Bad Reputation by Joan Jett, covered on the Shrek soundtrack by Halfcocked

http://www.youtube.com/watch?v=5RAQXg0IdfI

I currently live in the parsonage of a suburban church in an area full of high-powered, well-paid New York City commuters. On the rare occasion that I am on one of the commuter trains to New York during the morning peak rush-hour time, this song becomes my soundtrack. There appears to be a certain code among the commuters: they dress a certain way, carry their paper coffee cups and Dasani bottles in a particular manner, and use their expensive leather bags and briefcases as weapons to advance their position in line to get on the train. When they see friends or acquaintances, they nod quickly and silently to one another. The approved activities for this ride are checking your Blackberry or reading the Wall Street Journal. I feel awkward wearing my cute rummage-sale outfit, carrying my old stained backpack with the Nalgene bottle dangling from it and my commuter cup that I filled with Fair-Trade coffee at home. I can sense the rolling of the eyes of my seat-mate when I insist that he move his briefcase and jacket so that I may sit next to him, and again when I pull out my smelly Hot Pocket that I didn't have time to eat before I left the house.
We read in Romans 12:2 "Do not be conformed to this world, but be transformed by the renewing of your minds, so that you may discern what is the will of God—what is good and acceptable and perfect" (NRSV). The church of my fundamentalist upbringing interpreted this verse for me in terms of peer pressure. It meant that you shouldn't go to school dances or hang out at the mall or listen to secular music. As a rebellious-spirited teen, I questioned this in Sunday School and got in trouble for doing so.
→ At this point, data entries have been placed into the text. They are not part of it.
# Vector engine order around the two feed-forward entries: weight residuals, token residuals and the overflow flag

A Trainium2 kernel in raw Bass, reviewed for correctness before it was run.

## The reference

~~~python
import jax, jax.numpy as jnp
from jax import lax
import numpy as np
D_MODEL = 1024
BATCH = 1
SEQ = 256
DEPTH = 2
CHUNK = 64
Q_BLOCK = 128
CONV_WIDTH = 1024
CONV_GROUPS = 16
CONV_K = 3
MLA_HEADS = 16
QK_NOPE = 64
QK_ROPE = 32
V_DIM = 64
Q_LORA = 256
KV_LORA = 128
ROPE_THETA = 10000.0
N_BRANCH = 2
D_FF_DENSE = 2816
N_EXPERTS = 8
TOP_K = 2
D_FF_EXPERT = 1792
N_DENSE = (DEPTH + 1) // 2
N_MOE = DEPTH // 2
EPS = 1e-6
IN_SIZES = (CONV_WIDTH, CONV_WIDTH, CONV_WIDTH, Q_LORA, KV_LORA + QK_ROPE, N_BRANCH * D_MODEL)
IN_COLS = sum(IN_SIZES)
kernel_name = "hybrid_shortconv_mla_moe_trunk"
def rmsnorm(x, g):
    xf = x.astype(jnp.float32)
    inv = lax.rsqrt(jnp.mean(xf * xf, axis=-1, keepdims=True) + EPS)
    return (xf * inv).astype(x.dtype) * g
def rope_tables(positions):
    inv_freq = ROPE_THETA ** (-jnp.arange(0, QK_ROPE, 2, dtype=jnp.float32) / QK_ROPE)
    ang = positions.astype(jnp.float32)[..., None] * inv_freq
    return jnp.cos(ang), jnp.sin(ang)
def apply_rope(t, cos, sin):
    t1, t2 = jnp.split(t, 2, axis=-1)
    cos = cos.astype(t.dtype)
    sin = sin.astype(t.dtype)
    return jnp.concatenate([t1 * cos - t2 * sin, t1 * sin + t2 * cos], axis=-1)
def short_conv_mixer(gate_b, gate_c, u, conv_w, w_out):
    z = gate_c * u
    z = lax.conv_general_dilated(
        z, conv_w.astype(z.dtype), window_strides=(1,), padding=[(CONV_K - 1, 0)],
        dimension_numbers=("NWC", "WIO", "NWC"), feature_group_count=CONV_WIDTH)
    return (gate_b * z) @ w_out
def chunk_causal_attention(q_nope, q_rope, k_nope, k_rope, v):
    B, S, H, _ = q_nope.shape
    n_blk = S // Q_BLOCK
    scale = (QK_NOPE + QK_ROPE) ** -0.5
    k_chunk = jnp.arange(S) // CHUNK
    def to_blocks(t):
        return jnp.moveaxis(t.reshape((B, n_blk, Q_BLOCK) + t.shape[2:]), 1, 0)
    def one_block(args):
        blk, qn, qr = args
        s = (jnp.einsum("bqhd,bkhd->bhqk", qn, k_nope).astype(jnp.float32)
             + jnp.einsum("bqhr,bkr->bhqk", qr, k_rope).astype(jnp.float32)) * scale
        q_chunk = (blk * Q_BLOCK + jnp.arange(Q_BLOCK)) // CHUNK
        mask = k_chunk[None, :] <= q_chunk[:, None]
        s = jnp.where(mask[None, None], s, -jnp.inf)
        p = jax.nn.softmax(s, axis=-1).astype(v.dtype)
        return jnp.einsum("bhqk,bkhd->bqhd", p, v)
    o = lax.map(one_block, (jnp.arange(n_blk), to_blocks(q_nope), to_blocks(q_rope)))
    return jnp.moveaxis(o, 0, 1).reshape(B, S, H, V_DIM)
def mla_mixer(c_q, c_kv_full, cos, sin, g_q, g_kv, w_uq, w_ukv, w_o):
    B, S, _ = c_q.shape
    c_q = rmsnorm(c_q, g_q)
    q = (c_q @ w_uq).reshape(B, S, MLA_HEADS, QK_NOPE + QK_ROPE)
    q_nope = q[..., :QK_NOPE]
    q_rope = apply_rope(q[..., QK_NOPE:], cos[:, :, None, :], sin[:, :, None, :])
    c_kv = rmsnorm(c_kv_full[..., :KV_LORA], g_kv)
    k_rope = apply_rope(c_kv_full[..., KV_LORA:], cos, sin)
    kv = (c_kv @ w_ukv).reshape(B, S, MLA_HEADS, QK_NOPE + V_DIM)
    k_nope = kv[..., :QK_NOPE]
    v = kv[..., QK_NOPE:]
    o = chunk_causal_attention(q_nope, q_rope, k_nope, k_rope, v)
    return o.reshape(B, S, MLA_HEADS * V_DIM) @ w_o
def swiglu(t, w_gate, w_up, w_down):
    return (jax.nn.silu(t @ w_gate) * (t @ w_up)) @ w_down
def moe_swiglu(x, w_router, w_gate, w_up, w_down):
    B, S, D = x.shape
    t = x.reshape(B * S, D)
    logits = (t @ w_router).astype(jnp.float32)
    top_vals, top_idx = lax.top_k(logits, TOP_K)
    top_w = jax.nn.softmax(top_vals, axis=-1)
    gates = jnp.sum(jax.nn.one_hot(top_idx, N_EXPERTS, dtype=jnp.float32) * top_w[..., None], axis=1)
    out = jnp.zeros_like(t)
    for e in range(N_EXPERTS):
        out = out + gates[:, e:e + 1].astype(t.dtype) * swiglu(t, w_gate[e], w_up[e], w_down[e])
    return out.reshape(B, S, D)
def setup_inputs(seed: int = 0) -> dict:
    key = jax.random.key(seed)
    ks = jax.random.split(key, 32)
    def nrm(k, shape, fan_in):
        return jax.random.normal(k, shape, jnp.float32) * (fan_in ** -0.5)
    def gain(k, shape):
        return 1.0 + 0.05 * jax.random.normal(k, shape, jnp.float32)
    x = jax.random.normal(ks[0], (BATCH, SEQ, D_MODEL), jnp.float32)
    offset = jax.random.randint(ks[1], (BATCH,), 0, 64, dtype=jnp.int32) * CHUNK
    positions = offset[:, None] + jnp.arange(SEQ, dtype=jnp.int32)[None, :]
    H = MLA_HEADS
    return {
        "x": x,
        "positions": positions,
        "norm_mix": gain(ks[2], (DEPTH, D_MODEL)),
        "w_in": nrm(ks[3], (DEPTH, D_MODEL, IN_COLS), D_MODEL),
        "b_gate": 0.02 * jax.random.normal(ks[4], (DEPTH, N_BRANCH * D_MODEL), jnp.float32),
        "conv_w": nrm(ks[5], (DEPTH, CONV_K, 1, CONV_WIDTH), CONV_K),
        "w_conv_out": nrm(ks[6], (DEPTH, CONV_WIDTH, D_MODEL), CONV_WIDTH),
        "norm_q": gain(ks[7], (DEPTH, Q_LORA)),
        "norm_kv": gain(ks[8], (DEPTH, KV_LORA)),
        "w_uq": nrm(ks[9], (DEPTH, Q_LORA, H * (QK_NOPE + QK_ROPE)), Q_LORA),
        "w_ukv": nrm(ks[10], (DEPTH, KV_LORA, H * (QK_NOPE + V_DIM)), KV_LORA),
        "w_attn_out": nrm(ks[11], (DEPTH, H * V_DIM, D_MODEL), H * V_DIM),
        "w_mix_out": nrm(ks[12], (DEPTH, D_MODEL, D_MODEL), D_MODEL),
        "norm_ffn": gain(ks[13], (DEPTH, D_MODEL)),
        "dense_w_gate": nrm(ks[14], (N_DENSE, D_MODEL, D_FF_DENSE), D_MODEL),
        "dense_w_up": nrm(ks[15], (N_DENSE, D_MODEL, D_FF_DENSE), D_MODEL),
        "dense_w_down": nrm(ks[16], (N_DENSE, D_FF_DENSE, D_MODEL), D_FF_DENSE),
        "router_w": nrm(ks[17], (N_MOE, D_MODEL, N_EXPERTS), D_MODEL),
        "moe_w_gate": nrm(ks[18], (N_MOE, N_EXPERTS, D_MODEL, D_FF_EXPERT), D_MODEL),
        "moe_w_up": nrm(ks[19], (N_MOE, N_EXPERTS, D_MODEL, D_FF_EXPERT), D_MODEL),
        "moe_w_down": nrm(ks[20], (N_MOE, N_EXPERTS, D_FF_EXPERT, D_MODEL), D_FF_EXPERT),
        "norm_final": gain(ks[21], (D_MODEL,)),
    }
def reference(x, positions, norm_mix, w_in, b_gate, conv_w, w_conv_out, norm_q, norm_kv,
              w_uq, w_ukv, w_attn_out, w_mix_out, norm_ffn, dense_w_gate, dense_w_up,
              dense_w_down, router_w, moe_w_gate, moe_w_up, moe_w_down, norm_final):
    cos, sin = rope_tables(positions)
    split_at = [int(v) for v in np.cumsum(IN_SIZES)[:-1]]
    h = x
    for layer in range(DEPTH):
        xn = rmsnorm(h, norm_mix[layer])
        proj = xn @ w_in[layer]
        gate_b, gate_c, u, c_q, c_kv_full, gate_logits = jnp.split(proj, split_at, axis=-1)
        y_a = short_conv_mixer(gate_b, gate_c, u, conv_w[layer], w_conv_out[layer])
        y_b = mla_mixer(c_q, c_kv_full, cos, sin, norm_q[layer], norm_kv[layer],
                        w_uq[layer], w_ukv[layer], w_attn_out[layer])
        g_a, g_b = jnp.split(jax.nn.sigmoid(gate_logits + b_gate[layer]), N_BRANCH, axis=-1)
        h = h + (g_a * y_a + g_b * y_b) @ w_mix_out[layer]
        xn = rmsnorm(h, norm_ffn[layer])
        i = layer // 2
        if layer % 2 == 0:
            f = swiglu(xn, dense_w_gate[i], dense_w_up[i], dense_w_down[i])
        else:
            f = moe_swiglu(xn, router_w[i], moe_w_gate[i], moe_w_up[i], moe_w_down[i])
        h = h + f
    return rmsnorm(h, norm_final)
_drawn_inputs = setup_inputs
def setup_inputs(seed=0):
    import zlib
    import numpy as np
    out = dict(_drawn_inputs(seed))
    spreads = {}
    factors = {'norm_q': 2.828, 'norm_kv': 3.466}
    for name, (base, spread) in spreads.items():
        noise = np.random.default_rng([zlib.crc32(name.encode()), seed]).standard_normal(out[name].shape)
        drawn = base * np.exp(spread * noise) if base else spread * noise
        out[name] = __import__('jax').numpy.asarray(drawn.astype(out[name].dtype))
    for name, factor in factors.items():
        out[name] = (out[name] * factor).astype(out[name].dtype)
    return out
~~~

I knew that "Christian" meant "little Christ." If we are to be like Jesus, shouldn't we be with the people, showing Christ-like qualities of love and acceptance? This church building keeps us inside its walls nearly every day of the week! What goes on out in the world, anyway? My Sunday School teacher looked sternly at me and said, "Good Christians don't know what goes on in the world, because we are here in church staying out of trouble!"
Somewhere between the commuter train and the fundamentalist Sunday School class, there has to be a place where I fit in. Or maybe I am wrong to desire to fit in. If we are to follow Jesus' example, maybe it is my responsibility to stand out like a sore thumb, hence this non-conformist charge in Romans. I do not want to blend in with the commuters on the train, but it is wrong of me to judge them. In fact, even as I munch on my over-processed Hot Pocket and sip my home-made coffee, I am one of them. We have the same need: to fulfill our responsibilities in the city. If I conform to the buying of the non-Fair-Trade coffee that I cannot really afford or the contribution to the eco-unfriendly bottled water industry, I would be acting inconsistently with my own values. Those are not the factors that give me a bad reputation, but rather the evidence that I take pride in my non-conformist actions. The defiant singing of "I don't give a damn 'bout my bad reputation" might be more accurately (yet less poetically) stated, "I'm really damn proud of my bad reputation!"
In many venues I do, indeed, have a bad reputation. As a Caucasian individual in a racist society, I try and err at being anti-racist. As a woman in a male-dominated society, I try and err at promoting equality of women. As a Queer in a hetero-normative society, I try and err at demanding justice for persons of all sexual orientations and gender identities. As an able-bodied person in a society that devalues persons with disabilities, I try and err at demanding justice for persons of all levels of ability. As an environmentalist in a wasteful society, I try and err at being a responsible steward of God's Earth. As a Christian minister in a society that claims Christianity but allows outspoken and embarrassing Christians to name all of us, I try and err at being the vessel of Christ's grace that I am called to be.
We, as younger people in this United Methodist Church, are marginalized and empowered in many complex ways. If I am to be in the world, I am subject to all kinds of failure and success in keeping my life consistent with my values. The important part, for me, is to be deeply in the world, in community with the commuters on the train, the Sunday School teachers in the Church, those with whom I agree, and those with whom I do not. My goal is not to achieve a bad reputation, but rather, to persevere in the faithfulness of the work with which I do or do not earn it.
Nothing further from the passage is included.